[Extracted records]

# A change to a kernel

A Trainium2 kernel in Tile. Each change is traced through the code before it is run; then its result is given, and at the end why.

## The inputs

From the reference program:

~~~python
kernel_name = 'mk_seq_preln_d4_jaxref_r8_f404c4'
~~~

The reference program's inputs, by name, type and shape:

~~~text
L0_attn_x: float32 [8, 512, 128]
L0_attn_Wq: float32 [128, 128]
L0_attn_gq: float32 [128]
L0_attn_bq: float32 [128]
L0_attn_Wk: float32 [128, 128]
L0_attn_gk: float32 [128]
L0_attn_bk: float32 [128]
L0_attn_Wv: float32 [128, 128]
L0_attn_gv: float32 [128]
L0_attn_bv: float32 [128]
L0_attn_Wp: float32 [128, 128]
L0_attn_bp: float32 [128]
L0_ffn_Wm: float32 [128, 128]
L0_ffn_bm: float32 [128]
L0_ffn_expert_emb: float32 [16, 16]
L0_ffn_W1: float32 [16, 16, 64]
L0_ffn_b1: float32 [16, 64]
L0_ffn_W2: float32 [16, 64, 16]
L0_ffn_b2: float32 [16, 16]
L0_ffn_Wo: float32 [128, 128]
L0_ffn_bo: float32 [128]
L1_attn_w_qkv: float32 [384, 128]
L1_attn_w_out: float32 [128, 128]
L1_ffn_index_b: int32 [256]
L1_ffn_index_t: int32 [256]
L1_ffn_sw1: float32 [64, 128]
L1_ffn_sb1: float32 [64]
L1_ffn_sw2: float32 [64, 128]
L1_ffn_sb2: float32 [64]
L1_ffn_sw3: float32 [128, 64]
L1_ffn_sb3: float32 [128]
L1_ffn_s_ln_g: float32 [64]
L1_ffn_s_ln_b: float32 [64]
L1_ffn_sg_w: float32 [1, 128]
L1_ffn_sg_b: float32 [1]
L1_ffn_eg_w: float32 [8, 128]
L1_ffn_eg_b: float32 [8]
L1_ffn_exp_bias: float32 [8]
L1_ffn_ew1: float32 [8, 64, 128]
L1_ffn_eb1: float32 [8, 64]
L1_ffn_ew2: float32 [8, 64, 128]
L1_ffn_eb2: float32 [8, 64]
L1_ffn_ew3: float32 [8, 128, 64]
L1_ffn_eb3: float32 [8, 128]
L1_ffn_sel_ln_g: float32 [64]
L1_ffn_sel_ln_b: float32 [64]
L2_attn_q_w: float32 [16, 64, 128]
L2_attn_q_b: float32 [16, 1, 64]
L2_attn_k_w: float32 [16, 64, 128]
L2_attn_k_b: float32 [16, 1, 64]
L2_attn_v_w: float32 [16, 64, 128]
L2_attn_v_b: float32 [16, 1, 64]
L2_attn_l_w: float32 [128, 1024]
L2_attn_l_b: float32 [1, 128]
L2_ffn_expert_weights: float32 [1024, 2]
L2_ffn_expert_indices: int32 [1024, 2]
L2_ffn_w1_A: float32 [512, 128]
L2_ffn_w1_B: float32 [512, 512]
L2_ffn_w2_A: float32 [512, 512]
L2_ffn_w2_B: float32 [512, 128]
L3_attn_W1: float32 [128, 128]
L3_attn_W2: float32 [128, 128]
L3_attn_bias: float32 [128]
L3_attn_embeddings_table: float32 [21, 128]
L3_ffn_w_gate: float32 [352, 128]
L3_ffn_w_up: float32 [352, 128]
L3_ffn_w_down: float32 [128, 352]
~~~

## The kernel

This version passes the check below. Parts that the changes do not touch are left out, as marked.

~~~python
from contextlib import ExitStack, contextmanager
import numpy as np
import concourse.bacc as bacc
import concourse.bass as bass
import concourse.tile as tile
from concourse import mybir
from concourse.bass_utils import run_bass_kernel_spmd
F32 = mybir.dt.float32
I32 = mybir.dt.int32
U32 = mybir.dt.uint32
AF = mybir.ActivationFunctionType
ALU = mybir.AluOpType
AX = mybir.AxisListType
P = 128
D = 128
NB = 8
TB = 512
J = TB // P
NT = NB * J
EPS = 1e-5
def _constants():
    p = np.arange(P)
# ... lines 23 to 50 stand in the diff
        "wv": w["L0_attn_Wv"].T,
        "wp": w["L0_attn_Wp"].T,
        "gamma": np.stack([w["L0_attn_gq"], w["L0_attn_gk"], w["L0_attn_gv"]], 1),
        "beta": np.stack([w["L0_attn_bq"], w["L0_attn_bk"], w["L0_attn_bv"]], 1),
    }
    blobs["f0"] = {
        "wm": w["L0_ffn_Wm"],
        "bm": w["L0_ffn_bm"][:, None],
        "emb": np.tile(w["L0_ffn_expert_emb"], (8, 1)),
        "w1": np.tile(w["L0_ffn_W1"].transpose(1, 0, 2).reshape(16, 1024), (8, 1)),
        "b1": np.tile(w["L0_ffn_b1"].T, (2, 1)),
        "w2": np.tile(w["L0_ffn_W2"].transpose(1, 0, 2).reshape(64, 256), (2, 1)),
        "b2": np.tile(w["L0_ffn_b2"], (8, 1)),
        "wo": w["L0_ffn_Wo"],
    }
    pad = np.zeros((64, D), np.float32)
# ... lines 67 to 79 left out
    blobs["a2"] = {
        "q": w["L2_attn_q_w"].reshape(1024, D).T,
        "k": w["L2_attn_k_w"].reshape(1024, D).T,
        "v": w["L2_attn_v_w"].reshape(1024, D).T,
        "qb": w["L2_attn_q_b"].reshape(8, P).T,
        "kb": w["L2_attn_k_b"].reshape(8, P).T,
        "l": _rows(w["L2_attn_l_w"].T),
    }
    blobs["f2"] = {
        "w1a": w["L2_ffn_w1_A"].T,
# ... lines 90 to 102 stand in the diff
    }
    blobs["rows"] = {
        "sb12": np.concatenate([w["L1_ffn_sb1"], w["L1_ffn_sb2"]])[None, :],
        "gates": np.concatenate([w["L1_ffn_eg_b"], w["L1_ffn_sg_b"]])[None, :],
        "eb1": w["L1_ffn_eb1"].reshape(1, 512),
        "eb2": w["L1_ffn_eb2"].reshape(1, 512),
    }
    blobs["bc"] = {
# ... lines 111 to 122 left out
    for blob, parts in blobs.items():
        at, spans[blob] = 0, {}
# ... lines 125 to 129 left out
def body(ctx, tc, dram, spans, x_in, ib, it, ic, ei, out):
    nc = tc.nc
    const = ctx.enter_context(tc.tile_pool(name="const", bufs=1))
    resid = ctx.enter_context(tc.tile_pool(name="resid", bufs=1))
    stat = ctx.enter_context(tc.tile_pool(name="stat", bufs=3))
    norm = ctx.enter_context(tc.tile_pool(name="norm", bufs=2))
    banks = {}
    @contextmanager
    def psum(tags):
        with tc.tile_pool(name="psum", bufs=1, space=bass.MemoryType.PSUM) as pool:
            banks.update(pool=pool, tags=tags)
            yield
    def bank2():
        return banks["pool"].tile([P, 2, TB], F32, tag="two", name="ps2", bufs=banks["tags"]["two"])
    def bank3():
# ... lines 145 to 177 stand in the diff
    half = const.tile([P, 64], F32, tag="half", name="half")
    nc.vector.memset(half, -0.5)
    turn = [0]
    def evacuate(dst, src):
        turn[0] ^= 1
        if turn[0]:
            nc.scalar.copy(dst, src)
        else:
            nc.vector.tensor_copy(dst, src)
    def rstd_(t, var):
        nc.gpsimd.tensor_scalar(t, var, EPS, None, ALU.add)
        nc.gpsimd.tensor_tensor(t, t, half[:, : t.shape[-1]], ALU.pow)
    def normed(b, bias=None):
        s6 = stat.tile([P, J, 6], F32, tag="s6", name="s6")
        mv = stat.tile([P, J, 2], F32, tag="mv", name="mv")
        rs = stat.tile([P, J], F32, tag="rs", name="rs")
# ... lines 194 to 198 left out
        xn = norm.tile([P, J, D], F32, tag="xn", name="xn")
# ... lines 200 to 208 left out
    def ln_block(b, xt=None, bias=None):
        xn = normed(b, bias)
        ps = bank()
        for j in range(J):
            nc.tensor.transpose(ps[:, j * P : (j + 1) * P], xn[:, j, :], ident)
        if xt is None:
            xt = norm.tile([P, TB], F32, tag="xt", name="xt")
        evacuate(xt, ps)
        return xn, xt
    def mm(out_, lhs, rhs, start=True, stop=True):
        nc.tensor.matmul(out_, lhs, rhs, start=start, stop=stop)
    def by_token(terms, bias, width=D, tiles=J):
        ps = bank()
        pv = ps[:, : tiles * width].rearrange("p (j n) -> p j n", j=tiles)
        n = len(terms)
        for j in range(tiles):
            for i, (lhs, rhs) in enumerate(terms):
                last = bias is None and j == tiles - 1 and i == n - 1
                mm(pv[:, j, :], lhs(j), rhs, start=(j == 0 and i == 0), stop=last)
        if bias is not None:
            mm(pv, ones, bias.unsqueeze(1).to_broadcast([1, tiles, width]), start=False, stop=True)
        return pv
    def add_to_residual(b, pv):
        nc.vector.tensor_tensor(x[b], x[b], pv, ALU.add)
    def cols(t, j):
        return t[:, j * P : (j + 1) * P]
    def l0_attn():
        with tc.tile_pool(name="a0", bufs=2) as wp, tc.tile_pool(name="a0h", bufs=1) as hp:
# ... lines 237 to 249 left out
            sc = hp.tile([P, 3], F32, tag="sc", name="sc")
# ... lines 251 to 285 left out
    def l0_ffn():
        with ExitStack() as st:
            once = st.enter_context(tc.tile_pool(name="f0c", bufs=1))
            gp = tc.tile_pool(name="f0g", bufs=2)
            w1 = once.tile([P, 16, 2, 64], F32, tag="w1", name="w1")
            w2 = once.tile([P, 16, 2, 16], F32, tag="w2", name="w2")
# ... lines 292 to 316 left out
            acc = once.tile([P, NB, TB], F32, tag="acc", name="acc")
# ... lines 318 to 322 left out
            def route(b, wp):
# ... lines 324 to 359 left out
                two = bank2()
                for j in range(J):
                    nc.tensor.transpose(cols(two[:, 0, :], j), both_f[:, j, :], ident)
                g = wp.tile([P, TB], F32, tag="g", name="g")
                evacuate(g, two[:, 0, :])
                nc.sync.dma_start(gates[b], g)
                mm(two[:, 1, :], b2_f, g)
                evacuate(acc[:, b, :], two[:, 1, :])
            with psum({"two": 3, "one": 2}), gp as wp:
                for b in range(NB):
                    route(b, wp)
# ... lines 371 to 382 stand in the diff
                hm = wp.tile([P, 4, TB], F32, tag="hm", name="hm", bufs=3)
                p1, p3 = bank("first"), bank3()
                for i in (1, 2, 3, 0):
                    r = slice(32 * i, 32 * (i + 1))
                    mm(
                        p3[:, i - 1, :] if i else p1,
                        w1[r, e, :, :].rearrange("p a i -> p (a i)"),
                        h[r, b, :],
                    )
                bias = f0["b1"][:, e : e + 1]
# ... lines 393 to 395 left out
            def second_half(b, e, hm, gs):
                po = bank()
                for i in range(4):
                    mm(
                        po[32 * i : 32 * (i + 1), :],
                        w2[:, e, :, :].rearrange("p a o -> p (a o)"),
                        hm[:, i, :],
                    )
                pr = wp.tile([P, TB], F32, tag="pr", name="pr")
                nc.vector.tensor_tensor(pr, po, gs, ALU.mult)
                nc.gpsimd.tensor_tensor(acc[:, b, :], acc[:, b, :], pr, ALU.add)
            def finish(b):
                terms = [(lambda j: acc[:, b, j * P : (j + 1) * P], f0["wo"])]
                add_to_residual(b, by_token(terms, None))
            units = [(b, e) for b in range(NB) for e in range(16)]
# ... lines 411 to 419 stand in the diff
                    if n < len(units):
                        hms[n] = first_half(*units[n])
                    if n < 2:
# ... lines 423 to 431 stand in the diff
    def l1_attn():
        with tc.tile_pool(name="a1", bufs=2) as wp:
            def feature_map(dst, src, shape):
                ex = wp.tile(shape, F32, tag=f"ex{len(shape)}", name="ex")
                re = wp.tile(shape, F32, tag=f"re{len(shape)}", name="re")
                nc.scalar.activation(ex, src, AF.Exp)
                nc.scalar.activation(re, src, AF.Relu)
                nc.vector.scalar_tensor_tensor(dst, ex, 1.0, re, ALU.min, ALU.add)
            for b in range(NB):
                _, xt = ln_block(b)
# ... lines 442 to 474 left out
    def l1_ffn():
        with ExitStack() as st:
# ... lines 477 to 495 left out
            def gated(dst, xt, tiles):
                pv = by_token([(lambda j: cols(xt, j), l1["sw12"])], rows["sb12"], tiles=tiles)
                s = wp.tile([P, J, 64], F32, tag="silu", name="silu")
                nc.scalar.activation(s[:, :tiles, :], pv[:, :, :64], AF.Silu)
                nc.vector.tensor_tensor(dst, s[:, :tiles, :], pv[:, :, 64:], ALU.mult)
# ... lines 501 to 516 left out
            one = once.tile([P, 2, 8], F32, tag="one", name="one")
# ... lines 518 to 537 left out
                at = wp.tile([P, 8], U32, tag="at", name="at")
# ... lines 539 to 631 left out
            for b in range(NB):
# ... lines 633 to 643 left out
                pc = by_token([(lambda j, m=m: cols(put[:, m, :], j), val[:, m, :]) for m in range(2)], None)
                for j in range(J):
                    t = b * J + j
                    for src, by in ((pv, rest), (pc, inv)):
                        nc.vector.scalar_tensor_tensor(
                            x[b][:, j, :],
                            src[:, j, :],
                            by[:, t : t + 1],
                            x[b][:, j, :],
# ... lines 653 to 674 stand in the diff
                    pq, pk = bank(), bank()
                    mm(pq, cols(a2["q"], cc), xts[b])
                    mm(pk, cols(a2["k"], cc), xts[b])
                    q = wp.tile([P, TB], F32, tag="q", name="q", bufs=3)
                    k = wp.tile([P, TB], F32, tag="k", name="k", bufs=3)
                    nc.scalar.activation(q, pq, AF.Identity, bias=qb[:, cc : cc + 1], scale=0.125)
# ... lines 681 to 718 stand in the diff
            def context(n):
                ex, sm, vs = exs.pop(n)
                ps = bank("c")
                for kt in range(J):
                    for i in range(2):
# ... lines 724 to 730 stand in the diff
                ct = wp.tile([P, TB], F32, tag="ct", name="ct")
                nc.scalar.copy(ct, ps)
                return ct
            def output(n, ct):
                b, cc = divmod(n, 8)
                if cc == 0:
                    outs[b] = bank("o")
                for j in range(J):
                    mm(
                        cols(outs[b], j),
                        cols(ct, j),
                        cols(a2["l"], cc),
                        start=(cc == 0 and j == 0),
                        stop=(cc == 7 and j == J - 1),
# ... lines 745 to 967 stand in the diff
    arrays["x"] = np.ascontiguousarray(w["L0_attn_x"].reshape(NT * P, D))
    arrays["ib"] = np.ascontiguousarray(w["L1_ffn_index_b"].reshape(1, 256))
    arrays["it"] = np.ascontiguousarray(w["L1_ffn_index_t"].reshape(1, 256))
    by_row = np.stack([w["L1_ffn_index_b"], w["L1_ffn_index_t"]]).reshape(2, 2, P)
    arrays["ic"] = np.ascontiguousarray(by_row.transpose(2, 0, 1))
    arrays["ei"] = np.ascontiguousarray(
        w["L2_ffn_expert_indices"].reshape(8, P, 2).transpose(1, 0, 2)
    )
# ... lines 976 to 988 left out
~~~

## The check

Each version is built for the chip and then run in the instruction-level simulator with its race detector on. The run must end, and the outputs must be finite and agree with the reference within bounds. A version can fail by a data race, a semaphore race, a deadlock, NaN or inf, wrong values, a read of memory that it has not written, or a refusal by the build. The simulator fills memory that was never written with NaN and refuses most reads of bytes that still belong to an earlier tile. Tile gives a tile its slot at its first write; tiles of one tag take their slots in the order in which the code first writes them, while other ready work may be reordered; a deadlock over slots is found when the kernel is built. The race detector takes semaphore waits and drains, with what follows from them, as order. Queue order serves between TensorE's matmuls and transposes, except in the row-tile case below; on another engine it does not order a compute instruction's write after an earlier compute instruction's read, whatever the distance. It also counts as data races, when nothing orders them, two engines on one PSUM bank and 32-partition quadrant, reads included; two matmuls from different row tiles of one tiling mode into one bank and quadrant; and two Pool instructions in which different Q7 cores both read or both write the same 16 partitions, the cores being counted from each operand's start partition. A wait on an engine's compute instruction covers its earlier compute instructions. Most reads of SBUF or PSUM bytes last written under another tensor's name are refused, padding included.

- PROBLEM TO SOLVE:
Write down exactly the span of lines above from the one containing "2).transpose(1, 0, 2)" to the one containing "## The check", both ends included.

- OUTPUT OF THE EXERCISE:
        w["L2_ffn_expert_indices"].reshape(8, P, 2).transpose(1, 0, 2)
    )
# ... lines 976 to 988 left out
~~~

## The check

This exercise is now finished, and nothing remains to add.